Hier ticken die Uhren anders. Im übertragenen wie im wörtlichen Sinne. Um genau zu sein ist es hier eine halbe Stunde später als im benachbarten Thailand und eine halbe Stunde früher als im nordwestlich angrenzenden Indien. Es herrscht Rechtsverkehr, obwohl es fast nur Fahrzeuge für den Linksverkehr gibt. Es gibt mehrere Zeitrechnungen. Es sollen Wahrsager gewesen sein, die den Standort und besten Zeitpunkt für den Umzug in die neue Hauptstadt Naypyidaw bestimmt haben. Und auch die neue Fahne soll einem der Generäle von Wahrsagern empfohlen worden sein. Wo wir sind? In Myanmar, das einmal Burma hieß.

Das Land in Südostasien ist ein Land der Hoffnung geworden. Ein halbes Jahrhundert Militärdiktatur mit politischer Unterdrückung und Menschenrechtsverletzungen liegen hinter ihm, seit einem Jahr gibt es eine Zivilregierung und in wenigen Wochen Wahlen, bei denen auch die lange unter Hausarrest stehende Oppositionsführerin Aung San Suu Kyi antritt. Der „wind of change“ weht lau, aber er weht. Westliche Länder haben ihre Sanktionen aufgehoben oder abgeschwächt. Und Suu Kyi bittet Ausländer öffentlich darum, Myanmar doch zu bereisen. Das Interesse ist groß: Neue Straßen und Brücken sind im Bau, neue Hotels auch, die Kapazitäten der Flughäfen werden erweitert. 2011 kamen 800 000 Touristen – die meisten aus Asien, aber auch etwa zehn Prozent davon aus dem Westen. 2012 werden schon 860 000 Einreisen anvisiert. Mit der wichtigen Ansage gleich bei der Ankunft: Drogendelikte können in Myanmar die Todesstrafe nach sich ziehen. Also – Hände weg!

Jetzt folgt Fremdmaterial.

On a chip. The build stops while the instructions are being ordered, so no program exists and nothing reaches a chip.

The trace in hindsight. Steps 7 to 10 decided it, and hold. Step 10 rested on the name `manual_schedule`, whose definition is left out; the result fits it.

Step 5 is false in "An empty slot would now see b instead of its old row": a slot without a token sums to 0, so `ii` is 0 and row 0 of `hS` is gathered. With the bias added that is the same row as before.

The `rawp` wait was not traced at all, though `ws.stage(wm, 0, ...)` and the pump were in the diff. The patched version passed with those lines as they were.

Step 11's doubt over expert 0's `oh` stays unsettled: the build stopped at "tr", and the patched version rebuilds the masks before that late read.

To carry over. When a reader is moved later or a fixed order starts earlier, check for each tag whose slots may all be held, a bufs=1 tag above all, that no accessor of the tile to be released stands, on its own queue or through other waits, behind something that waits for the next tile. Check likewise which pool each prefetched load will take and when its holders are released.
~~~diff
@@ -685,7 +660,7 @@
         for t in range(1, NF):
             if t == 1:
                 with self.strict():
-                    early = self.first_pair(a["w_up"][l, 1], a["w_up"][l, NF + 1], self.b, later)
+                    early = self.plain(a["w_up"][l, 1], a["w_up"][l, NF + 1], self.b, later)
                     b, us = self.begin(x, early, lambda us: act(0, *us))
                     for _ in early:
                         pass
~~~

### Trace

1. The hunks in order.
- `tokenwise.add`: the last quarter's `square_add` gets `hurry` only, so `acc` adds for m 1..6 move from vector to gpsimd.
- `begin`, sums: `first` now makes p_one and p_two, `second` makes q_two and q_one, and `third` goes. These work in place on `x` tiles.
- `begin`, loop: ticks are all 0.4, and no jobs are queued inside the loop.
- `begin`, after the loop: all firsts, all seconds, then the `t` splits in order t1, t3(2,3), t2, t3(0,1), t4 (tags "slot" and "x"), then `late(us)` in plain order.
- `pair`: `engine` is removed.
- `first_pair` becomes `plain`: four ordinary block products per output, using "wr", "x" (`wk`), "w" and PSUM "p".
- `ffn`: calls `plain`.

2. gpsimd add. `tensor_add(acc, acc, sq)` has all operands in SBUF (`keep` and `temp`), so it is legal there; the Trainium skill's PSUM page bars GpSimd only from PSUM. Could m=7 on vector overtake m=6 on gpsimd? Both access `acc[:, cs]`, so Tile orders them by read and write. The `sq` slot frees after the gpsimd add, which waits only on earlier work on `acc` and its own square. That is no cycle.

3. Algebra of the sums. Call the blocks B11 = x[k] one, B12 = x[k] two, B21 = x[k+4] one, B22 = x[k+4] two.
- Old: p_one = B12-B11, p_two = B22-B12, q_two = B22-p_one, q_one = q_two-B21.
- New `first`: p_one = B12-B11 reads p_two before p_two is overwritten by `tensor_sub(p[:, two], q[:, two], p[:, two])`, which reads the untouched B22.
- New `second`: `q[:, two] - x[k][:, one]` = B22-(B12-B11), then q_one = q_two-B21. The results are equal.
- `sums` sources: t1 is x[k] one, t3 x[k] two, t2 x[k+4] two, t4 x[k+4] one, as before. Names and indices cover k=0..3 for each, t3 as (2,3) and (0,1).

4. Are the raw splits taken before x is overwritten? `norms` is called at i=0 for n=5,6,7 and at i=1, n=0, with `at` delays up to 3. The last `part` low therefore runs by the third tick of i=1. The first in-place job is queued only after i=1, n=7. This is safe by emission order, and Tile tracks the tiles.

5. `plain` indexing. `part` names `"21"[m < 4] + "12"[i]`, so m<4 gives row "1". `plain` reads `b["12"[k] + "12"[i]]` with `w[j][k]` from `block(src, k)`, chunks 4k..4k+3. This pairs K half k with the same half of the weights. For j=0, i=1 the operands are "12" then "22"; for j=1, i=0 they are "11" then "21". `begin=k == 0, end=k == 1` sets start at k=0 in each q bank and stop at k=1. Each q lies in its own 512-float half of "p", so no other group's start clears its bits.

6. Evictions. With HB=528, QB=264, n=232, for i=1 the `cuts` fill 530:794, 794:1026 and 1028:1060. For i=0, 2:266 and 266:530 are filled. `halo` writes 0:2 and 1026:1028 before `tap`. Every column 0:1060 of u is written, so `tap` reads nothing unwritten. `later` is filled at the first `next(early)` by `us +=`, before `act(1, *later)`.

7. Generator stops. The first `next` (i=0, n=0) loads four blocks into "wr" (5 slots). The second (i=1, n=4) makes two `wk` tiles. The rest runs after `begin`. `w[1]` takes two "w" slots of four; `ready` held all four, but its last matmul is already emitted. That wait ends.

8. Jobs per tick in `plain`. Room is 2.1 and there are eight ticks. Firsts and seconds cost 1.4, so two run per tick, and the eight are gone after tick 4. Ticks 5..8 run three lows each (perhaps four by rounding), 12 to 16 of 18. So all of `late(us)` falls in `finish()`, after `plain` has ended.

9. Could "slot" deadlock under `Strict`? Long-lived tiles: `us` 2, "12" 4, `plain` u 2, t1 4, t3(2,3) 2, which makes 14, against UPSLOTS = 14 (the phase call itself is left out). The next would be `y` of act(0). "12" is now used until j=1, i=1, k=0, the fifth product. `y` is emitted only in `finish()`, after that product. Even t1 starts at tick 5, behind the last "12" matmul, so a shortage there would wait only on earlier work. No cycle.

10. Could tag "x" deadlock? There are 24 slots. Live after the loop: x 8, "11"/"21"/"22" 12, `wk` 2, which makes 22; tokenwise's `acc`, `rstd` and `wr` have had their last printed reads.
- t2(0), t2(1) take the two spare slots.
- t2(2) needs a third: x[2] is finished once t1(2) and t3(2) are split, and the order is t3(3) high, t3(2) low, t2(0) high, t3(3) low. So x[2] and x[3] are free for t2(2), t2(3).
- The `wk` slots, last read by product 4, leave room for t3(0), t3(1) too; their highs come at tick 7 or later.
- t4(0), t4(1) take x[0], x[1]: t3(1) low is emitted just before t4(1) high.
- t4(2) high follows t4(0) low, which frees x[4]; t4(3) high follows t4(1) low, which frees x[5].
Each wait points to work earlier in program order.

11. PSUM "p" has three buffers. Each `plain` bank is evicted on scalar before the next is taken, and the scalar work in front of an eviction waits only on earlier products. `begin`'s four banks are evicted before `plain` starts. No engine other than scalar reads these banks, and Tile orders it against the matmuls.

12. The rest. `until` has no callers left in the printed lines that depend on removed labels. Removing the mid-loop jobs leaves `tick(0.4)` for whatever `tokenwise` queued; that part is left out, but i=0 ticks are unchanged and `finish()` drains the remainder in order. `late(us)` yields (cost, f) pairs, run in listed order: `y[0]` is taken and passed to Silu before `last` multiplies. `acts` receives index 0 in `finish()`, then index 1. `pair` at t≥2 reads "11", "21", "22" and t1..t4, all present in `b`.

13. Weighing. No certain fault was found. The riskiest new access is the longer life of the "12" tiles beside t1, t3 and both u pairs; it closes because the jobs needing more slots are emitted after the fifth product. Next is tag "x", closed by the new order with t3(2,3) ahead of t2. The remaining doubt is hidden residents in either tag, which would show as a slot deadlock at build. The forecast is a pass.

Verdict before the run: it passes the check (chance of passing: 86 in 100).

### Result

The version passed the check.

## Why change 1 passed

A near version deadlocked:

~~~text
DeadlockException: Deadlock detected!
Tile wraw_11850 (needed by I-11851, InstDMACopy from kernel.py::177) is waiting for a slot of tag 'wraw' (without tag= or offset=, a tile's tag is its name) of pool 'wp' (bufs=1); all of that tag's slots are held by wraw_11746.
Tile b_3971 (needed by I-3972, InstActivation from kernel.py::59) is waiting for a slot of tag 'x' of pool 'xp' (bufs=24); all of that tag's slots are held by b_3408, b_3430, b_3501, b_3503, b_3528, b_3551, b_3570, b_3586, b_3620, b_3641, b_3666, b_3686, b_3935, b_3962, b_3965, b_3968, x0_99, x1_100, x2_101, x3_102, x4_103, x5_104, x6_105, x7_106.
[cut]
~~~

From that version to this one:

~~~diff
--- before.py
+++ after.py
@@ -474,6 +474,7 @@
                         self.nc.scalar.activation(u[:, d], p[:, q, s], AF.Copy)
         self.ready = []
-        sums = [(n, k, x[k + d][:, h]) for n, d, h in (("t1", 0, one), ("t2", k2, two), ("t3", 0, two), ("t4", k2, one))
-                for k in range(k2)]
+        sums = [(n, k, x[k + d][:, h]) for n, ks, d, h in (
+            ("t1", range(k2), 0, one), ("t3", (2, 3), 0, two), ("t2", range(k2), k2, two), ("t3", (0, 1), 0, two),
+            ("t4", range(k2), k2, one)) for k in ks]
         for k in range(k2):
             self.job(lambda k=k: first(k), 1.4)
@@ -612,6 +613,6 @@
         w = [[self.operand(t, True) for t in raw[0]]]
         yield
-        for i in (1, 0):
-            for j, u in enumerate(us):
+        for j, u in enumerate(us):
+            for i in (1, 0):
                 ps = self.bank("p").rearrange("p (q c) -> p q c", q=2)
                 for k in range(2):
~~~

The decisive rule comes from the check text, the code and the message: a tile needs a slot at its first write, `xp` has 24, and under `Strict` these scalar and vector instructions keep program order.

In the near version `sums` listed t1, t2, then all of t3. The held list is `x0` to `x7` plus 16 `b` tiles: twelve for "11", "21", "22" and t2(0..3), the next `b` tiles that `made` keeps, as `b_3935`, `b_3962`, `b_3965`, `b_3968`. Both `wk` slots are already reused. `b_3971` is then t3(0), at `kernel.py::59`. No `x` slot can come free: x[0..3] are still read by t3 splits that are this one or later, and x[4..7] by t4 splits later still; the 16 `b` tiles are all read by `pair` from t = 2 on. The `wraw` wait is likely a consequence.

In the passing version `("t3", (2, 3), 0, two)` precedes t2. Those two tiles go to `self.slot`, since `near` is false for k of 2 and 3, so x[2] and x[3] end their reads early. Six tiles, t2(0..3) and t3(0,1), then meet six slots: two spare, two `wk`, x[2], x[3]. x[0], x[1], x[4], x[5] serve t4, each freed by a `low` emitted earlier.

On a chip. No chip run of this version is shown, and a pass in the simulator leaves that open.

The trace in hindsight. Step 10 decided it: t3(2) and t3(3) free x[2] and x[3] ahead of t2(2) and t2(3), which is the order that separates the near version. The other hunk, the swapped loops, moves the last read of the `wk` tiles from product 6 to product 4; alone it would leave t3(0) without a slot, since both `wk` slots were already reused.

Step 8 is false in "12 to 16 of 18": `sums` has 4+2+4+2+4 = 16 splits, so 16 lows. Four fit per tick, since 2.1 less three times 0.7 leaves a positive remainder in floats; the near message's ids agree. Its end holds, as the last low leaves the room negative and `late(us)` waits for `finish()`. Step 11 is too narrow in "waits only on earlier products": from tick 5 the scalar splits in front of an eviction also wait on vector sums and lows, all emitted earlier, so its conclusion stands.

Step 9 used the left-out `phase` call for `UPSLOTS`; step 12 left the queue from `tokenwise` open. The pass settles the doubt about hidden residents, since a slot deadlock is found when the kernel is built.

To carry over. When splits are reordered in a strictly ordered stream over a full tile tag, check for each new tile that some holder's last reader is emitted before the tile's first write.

Militärpräsenz? Politische Auseinandersetzungen? Der Reisende merkt davon nichts. Es ist kein Problem, sich im Land frei zu bewegen und in ein Stück Asien einzutauchen, das gestresste Europäer gerade auf dem Land als wohltuend archaisch empfinden. Denn abseits der quirligen ehemaligen Hauptstadt Rangun ist Myanmar ein ruhiges Land. Mönche sind allgegenwärtig – genau wie die goldenen Pagoden. Der Glaube spielt eine wichtige Rolle. In den Pagoden wird gegessen, gebetet und ausgeruht. Geschätzt etwa 500 000 buddhistische Mönche gibt es in Myanmar, die orangefarbenen Roben sind fester Bestandteil des Straßenbildes. Jedes Kind geht einmal in seiner Jugend für mehrere Monate in ein Kloster.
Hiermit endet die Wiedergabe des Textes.